There are days when I hardly think of her. There are days when I never think of her at all. Then there are days when I am completely consumed with wonder and confusion. Today is one of those days. Today, instead of working on my piles of paperwork that continues to grow, I find myself checking all of these random websites that have post after post of someone begging to find someone else. Someone that they once knew even if it was for just a short time.
I have known my whole life that I was adopted--"special" as my mother called it. She told me since I was a small child that I was carried in another lady's tummy. My mom told me that she chose me. It always made me feel good about myself. In fact, I used to say to my brother-- "mom was STUCK with you, but she CHOSE me." It was a fight he couldn't win. I was special and he wasn't. At least in my mind.
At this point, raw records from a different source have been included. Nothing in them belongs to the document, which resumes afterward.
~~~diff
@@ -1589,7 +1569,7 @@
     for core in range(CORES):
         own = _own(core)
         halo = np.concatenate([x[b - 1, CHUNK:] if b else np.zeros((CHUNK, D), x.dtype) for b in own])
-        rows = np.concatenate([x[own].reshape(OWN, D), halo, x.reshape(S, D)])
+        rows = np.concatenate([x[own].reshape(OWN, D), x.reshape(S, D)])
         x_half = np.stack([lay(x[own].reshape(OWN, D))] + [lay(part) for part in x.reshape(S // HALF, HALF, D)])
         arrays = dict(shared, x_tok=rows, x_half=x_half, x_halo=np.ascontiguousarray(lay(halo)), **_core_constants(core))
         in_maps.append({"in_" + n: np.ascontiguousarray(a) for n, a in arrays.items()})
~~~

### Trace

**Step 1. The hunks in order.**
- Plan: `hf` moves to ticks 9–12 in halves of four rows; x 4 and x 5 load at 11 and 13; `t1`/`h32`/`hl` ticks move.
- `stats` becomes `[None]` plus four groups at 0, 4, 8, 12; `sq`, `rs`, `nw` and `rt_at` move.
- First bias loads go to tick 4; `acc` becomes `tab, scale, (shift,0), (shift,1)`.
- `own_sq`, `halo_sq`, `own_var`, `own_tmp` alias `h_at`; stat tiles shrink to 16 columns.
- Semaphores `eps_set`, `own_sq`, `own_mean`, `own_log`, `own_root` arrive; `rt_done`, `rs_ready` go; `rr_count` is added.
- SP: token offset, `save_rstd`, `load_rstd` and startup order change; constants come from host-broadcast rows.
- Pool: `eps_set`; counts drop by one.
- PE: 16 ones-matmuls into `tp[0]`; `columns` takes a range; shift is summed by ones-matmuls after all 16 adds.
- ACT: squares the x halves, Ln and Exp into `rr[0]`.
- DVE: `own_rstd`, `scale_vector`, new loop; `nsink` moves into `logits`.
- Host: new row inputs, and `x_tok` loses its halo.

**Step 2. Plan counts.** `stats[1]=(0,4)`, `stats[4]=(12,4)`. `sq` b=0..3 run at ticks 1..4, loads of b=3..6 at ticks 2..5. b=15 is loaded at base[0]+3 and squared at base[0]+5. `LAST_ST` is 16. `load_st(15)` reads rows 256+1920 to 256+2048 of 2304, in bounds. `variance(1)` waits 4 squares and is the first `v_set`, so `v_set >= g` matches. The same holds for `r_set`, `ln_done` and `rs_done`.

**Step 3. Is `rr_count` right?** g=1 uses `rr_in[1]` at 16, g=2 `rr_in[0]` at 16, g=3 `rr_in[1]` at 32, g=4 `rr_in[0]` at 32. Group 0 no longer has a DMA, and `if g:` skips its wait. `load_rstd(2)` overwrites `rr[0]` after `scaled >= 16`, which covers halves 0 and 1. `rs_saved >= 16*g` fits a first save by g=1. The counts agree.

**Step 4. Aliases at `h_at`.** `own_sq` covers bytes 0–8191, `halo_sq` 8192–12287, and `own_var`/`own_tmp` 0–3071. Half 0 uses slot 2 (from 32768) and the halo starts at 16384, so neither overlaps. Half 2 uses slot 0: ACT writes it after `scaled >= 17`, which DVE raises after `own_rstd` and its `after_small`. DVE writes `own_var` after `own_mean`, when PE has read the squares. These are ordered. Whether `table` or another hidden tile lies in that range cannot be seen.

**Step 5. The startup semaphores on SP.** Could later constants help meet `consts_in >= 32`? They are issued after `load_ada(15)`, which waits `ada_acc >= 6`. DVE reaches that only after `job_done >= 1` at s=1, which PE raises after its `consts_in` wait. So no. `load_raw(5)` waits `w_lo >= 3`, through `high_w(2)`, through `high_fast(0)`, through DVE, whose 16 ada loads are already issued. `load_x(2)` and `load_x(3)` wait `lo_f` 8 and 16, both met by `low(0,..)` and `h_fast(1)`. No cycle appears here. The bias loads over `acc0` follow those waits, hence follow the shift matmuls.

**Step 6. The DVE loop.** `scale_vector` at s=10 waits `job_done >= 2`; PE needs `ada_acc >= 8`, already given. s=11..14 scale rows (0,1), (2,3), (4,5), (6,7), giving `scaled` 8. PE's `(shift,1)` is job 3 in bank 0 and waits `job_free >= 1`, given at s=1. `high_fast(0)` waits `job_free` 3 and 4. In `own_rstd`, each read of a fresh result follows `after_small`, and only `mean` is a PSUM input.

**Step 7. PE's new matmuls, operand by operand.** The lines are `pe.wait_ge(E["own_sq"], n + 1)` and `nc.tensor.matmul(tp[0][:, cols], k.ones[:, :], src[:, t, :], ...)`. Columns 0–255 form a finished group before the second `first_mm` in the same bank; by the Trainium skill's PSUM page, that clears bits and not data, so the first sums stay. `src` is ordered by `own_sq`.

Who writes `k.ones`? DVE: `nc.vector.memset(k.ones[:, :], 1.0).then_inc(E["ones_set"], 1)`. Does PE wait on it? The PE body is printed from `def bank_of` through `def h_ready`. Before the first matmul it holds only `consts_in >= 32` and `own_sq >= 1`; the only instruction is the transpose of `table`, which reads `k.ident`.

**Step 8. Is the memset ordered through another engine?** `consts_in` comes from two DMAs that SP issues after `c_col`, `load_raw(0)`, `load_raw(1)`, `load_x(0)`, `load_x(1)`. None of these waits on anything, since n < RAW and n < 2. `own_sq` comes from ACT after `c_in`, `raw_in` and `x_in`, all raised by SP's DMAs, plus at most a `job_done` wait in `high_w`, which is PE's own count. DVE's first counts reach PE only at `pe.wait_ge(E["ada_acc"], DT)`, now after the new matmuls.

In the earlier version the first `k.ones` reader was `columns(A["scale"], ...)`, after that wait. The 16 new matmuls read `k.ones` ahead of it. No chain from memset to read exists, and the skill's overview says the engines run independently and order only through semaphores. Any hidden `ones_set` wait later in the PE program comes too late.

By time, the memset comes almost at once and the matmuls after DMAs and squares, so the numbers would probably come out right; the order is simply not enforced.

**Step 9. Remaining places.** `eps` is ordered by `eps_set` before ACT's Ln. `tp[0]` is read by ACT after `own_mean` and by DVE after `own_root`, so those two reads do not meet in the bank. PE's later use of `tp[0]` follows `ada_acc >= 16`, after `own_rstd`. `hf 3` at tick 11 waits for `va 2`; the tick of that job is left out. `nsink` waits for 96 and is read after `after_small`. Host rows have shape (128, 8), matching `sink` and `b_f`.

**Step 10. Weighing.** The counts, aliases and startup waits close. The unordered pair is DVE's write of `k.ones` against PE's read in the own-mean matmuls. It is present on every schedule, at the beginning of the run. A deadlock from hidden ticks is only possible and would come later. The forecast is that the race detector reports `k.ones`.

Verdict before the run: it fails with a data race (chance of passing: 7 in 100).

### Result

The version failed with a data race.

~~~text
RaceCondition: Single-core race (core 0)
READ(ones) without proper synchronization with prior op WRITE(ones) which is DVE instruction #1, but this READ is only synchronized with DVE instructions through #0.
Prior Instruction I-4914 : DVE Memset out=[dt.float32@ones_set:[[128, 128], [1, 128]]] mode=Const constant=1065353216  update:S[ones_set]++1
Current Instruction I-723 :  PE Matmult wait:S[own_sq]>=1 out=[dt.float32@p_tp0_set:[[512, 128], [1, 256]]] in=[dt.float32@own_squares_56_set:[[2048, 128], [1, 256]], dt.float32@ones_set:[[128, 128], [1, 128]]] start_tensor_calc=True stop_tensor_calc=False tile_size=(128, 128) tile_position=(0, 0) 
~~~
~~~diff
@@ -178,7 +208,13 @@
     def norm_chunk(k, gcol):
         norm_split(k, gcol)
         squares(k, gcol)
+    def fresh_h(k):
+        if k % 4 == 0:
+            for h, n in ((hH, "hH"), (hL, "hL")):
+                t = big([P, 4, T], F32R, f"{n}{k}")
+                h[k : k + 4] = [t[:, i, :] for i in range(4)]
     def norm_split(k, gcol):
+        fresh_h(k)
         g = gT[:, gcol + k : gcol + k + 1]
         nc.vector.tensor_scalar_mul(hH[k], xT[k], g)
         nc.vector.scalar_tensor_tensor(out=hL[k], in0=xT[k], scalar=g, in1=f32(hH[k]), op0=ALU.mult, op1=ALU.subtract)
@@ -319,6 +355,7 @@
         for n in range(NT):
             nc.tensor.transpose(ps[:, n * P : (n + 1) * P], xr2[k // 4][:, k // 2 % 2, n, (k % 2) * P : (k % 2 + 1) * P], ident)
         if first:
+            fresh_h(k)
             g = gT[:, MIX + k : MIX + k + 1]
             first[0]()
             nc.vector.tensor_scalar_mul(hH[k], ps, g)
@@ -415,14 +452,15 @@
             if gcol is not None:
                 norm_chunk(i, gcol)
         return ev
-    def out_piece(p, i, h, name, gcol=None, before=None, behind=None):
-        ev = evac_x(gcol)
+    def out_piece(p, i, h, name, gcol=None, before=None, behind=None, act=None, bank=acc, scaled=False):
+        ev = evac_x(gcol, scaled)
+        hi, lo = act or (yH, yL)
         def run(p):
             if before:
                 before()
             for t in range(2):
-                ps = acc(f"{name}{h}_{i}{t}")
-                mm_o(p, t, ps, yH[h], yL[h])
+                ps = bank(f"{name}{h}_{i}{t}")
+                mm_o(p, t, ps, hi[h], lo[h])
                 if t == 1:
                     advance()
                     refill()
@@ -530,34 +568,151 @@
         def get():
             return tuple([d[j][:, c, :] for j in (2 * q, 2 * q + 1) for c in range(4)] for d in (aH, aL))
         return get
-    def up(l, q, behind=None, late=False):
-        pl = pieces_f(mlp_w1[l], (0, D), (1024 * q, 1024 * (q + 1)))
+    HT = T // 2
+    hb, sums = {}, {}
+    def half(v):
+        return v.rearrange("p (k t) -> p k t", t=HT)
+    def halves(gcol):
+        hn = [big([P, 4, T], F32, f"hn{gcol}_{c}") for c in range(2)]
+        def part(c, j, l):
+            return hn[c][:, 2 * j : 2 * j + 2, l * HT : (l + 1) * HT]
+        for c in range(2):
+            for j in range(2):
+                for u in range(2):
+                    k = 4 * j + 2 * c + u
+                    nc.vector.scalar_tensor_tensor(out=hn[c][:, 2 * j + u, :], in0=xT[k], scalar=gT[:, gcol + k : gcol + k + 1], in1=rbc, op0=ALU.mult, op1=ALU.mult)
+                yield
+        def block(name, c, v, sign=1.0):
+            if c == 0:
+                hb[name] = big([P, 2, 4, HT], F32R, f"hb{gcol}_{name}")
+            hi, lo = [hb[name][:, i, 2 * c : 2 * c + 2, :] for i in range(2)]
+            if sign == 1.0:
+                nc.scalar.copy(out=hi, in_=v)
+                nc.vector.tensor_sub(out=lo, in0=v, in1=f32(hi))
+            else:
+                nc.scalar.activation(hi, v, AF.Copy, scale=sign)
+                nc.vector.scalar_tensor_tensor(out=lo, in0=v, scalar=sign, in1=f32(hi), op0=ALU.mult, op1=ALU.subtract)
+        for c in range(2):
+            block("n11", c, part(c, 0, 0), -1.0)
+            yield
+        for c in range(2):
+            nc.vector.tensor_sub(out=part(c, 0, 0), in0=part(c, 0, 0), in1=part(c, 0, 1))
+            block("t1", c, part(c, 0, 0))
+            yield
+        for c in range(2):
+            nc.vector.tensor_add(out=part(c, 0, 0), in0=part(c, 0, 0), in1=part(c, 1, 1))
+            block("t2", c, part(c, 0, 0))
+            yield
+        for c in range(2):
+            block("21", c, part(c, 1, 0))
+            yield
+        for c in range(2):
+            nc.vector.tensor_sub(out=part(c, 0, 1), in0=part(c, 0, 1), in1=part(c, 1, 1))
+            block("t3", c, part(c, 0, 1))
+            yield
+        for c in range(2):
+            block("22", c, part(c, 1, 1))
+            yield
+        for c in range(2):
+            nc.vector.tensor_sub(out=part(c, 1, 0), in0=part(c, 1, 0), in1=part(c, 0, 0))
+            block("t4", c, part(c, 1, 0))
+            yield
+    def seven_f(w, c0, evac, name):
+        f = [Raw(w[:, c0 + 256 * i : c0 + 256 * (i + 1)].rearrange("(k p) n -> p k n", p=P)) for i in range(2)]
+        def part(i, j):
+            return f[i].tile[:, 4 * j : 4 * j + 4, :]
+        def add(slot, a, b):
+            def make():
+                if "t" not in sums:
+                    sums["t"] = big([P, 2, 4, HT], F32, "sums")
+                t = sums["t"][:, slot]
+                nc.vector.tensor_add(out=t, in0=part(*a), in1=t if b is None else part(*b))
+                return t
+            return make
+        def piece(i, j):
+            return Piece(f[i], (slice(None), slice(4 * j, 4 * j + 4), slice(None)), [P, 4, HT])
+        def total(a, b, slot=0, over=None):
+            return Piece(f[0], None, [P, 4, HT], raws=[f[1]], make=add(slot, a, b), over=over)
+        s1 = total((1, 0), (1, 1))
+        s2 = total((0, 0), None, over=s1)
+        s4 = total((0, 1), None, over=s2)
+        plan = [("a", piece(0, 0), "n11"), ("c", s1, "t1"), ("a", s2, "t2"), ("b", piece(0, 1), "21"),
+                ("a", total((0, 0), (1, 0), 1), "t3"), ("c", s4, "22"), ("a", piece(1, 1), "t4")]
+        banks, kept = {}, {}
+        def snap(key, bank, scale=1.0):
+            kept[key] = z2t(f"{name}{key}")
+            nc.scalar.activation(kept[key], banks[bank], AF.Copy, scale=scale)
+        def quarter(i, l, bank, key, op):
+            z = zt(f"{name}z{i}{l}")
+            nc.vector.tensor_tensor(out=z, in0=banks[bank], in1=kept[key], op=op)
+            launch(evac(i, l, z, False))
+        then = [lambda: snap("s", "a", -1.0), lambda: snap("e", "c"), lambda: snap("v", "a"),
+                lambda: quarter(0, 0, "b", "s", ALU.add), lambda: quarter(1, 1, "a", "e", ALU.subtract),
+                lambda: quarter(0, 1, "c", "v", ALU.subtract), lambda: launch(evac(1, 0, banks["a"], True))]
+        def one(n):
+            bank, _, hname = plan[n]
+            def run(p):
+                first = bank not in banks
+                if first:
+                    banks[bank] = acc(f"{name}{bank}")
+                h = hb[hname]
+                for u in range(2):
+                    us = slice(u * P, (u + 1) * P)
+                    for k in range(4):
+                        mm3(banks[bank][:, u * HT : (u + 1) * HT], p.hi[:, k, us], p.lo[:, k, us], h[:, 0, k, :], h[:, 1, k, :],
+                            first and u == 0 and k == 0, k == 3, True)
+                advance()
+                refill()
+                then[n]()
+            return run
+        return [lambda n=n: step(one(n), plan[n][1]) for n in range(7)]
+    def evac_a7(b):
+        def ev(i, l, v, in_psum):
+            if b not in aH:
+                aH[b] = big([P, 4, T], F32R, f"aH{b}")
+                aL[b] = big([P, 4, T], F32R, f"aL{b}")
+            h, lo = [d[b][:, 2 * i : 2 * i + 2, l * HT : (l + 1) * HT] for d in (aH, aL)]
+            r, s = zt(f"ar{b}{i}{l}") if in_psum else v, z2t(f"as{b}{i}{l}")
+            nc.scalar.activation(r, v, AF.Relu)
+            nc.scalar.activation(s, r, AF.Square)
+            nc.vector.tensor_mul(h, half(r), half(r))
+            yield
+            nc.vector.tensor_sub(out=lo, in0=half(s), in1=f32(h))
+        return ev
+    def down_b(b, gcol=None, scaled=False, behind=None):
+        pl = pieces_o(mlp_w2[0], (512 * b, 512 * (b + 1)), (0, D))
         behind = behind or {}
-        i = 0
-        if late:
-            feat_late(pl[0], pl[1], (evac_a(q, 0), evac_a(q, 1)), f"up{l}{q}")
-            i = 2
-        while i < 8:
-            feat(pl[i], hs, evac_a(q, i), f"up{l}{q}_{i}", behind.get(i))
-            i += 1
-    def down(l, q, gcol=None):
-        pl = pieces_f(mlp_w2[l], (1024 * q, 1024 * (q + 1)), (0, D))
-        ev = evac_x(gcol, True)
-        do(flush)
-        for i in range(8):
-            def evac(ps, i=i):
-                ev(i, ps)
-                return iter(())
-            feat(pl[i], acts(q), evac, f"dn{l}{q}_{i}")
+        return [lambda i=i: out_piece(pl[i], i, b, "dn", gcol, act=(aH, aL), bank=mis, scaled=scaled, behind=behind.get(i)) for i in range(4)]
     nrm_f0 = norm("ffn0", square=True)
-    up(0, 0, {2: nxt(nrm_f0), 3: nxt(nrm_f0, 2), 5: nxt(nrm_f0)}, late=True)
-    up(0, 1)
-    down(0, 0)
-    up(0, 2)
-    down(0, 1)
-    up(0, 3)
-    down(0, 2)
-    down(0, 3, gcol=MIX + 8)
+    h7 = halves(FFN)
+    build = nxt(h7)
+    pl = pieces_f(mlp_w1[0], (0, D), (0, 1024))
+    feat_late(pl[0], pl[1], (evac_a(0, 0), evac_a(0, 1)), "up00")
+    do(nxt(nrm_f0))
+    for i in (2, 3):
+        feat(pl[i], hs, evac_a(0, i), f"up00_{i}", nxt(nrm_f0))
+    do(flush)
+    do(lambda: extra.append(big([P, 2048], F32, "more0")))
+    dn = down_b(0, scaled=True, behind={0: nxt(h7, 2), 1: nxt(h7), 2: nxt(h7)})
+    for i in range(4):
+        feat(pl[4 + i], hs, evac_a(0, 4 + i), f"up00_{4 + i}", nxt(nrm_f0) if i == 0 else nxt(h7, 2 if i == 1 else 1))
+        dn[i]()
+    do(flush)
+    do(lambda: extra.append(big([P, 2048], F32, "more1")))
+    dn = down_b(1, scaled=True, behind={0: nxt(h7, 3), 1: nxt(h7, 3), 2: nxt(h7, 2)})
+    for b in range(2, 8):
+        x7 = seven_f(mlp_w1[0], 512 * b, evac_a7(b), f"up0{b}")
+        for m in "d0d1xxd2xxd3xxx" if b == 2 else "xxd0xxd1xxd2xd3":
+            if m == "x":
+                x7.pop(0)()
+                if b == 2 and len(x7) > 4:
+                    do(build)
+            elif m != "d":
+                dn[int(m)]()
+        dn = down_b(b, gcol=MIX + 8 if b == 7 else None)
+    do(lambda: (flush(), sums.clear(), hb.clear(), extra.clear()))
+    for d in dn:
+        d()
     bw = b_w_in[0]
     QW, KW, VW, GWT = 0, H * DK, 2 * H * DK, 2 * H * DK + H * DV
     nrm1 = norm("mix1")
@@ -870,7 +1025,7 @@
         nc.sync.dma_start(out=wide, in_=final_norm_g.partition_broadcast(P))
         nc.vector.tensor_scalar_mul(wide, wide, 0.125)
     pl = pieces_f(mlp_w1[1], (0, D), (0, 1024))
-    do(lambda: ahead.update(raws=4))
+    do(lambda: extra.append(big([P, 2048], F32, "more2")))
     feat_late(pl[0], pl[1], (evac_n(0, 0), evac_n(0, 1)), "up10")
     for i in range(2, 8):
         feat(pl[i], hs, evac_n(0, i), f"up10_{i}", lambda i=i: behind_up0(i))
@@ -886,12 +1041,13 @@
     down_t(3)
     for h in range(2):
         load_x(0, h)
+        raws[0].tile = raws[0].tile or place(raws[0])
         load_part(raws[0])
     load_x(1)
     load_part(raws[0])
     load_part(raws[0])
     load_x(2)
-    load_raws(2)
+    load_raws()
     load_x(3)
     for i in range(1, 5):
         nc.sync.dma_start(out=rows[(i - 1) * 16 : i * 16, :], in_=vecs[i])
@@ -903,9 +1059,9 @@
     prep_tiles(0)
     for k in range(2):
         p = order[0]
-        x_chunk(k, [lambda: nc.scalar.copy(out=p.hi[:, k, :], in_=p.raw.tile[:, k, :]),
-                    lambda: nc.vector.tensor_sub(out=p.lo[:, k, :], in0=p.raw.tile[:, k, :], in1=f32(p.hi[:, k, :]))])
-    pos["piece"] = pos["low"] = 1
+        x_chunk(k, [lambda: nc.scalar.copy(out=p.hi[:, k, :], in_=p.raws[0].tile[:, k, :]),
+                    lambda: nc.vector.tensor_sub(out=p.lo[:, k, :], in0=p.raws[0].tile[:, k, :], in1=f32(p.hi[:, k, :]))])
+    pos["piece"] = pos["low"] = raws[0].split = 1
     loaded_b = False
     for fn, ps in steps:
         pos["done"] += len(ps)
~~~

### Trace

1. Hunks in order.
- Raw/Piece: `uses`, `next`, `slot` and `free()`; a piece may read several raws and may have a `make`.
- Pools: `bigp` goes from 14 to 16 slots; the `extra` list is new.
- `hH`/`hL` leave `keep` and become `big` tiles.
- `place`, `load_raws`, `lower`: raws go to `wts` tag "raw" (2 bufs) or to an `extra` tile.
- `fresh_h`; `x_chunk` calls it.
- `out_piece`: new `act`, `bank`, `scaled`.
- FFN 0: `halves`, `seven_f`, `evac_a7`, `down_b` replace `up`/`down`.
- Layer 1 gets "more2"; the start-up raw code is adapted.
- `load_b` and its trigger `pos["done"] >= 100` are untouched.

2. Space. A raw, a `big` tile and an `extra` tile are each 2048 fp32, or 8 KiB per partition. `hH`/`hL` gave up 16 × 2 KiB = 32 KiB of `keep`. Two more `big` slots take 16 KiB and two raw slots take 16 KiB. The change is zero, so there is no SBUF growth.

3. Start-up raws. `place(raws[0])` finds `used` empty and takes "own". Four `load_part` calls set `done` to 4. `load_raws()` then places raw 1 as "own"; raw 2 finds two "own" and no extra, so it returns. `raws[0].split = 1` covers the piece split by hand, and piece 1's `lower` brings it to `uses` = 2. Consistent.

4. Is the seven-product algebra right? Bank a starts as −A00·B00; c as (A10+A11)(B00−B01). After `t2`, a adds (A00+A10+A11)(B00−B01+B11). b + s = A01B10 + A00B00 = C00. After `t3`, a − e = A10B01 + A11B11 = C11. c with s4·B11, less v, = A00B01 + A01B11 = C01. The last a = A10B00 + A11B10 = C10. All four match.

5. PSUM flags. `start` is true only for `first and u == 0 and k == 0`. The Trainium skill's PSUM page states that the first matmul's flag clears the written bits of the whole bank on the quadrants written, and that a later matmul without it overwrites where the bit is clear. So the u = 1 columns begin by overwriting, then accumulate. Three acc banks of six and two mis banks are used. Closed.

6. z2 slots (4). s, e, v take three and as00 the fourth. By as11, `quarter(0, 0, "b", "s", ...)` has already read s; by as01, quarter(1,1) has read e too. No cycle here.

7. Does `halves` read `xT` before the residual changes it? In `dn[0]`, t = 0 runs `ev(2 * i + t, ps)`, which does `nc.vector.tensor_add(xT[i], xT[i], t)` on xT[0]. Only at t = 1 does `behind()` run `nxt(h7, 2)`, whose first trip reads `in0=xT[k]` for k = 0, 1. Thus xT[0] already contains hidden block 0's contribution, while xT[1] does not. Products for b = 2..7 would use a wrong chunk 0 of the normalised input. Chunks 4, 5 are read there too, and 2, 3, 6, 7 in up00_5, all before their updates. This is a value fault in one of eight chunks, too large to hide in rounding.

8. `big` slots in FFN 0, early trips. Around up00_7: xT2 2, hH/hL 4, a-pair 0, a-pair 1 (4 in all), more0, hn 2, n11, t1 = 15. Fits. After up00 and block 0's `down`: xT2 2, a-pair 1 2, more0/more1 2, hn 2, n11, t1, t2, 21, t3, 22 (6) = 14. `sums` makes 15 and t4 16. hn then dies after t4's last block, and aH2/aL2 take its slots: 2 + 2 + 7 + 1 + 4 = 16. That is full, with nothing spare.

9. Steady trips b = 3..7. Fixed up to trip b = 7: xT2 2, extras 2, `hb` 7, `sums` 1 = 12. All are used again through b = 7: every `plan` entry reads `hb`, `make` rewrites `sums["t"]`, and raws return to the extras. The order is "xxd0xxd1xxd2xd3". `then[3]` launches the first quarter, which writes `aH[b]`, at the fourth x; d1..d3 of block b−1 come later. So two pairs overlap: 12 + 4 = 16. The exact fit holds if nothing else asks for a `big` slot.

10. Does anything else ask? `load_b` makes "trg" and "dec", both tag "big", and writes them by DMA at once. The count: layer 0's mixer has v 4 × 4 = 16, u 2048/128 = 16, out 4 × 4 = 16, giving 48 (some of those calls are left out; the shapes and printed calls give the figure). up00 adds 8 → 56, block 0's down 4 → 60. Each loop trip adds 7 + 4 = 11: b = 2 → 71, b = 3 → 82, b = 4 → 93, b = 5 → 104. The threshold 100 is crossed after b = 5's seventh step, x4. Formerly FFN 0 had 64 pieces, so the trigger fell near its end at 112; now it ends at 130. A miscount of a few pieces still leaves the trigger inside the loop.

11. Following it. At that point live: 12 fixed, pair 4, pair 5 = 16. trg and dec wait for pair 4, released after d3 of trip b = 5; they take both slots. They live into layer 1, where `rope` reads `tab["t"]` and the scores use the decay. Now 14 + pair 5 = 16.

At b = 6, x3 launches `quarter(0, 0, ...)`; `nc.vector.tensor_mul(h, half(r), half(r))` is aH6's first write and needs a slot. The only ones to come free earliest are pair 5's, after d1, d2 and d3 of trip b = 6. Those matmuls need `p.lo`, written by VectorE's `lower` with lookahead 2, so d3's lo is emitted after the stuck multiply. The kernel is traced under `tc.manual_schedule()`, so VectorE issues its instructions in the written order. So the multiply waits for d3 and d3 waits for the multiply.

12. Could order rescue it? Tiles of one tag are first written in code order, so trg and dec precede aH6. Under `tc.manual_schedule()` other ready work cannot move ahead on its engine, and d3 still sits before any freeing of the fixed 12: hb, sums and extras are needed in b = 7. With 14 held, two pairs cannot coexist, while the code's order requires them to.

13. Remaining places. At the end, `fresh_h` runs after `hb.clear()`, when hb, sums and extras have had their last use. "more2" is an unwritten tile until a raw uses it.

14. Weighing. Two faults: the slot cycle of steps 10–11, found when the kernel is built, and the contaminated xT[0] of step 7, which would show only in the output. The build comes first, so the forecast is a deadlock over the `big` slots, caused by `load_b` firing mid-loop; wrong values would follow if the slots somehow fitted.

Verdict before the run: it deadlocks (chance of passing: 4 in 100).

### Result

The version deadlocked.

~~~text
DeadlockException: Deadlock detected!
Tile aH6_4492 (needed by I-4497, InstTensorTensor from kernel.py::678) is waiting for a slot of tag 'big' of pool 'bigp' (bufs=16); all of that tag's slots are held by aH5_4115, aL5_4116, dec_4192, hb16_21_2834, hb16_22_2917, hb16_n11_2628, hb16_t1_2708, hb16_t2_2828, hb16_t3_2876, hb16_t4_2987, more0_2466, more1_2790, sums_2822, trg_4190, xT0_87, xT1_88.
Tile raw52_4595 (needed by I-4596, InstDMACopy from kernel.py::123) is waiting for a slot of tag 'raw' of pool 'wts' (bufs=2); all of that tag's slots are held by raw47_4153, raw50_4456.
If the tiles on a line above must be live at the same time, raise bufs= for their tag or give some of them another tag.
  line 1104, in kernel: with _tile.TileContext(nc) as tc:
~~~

It wasn't until I got older that I realized there actually was someone else out in the world who could have been my mother. Before I go any further I want to make something clear... I know that the Lord blessed me greatly by putting me in a home with a woman who cares for me more than anything in the world. She has always been good to me and done everything that she could for me, and I love her...she IS my mother.
But there has always been this spot on my heart. It is more like a shadow, if you will. A spot that literally aches every now and then.
I don't really know what I would hope to find if I ever searched for her. I don't know that I would really want a relationship. I might. More than anything I know that I just want closure. I want to know the reason she did it. I want to know what it was like to give up a baby. I want to know if she thinks about me like I think about her. I want to know if she has any other children. I just want to know what she looks like, for crying out loud.
As the years go by, I have more trouble coming up with reasons why I shouldn't search for her. But there is always one reason I keep coming back to. That reason is the woman who raised me. I feel like she deserves to always be my mother. And I think part of me is afraid that if I do find her, my attention would be divided. I don't want that for her. She doesn't deserve that.